DATA SUPPLIED
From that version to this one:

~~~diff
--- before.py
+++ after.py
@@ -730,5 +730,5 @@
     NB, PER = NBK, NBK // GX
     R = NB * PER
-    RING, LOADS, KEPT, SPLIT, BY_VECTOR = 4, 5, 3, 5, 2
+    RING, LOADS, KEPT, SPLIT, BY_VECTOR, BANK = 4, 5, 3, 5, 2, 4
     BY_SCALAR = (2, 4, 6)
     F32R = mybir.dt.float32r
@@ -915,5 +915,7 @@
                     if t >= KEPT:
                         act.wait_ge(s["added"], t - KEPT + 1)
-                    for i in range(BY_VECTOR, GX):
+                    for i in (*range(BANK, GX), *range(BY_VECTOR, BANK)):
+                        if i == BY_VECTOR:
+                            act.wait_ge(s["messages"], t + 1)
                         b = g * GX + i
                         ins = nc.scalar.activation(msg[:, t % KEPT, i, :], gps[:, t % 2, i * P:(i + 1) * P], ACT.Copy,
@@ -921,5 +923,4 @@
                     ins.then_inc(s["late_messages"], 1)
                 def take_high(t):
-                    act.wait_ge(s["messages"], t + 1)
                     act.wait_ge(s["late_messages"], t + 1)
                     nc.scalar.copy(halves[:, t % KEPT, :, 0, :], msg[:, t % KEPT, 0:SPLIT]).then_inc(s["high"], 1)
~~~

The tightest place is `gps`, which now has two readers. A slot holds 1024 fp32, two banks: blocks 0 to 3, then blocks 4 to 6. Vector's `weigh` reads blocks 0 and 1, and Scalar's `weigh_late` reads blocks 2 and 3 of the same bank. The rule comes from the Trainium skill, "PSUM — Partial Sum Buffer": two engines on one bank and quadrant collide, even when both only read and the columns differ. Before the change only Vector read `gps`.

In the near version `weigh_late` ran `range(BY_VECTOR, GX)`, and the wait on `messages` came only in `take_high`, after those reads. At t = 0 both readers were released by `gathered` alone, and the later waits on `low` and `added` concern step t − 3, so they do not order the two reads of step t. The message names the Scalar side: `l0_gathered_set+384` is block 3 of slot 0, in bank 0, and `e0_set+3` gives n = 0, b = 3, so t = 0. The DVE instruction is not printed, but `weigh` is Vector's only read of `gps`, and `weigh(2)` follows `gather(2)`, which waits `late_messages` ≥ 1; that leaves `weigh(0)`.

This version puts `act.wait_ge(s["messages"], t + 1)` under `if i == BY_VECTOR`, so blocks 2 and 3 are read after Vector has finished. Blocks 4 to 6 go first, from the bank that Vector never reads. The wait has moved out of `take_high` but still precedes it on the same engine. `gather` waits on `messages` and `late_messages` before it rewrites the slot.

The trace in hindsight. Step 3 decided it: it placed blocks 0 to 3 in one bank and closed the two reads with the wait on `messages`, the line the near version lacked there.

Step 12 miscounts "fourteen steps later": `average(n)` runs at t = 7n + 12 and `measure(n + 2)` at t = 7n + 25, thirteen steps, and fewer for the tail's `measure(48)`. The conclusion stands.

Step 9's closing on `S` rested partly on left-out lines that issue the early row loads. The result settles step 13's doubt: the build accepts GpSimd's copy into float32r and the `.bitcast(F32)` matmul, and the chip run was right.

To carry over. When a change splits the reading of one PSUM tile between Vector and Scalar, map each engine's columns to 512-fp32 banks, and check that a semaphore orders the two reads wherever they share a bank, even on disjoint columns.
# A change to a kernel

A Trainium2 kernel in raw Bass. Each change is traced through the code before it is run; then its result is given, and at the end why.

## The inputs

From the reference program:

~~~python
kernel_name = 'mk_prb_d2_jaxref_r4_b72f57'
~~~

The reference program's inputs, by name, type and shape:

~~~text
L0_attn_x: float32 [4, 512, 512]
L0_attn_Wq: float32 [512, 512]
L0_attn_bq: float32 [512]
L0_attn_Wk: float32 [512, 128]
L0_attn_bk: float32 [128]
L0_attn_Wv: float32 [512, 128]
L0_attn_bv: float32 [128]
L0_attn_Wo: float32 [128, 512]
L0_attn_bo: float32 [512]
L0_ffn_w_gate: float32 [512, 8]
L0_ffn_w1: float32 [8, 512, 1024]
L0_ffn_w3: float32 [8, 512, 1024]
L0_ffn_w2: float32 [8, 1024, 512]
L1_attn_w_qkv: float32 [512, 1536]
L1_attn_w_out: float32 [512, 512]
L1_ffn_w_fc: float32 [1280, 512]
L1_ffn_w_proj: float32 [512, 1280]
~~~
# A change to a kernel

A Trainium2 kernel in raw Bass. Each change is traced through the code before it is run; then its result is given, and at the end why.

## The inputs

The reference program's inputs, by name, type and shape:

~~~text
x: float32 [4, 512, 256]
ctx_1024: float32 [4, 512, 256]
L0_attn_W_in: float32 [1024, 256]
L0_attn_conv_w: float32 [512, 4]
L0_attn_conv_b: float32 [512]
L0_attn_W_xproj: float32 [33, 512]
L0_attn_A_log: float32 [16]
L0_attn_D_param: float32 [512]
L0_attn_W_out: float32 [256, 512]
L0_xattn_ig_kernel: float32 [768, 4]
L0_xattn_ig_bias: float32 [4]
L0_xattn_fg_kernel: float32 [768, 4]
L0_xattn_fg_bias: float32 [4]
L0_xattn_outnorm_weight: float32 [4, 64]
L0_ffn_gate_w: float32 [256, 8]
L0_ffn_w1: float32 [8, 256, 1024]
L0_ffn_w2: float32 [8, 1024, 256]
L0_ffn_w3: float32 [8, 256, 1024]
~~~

WHAT THE EXERCISE ASKS
Start at the line containing "x: float32 [4, 512, 256]" and copy each line through the last one in the records, exactly and with nothing added.

REPLY TO THE EXERCISE
x: float32 [4, 512, 256]
ctx_1024: float32 [4, 512, 256]
L0_attn_W_in: float32 [1024, 256]
L0_attn_conv_w: float32 [512, 4]
L0_attn_conv_b: float32 [512]
L0_attn_W_xproj: float32 [33, 512]
L0_attn_A_log: float32 [16]
L0_attn_D_param: float32 [512]
L0_attn_W_out: float32 [256, 512]
L0_xattn_ig_kernel: float32 [768, 4]
L0_xattn_ig_bias: float32 [4]
L0_xattn_fg_kernel: float32 [768, 4]
L0_xattn_fg_bias: float32 [4]
L0_xattn_outnorm_weight: float32 [4, 64]
L0_ffn_gate_w: float32 [256, 8]
L0_ffn_w1: float32 [8, 256, 1024]
L0_ffn_w2: float32 [8, 1024, 256]
L0_ffn_w3: float32 [8, 256, 1024]
~~~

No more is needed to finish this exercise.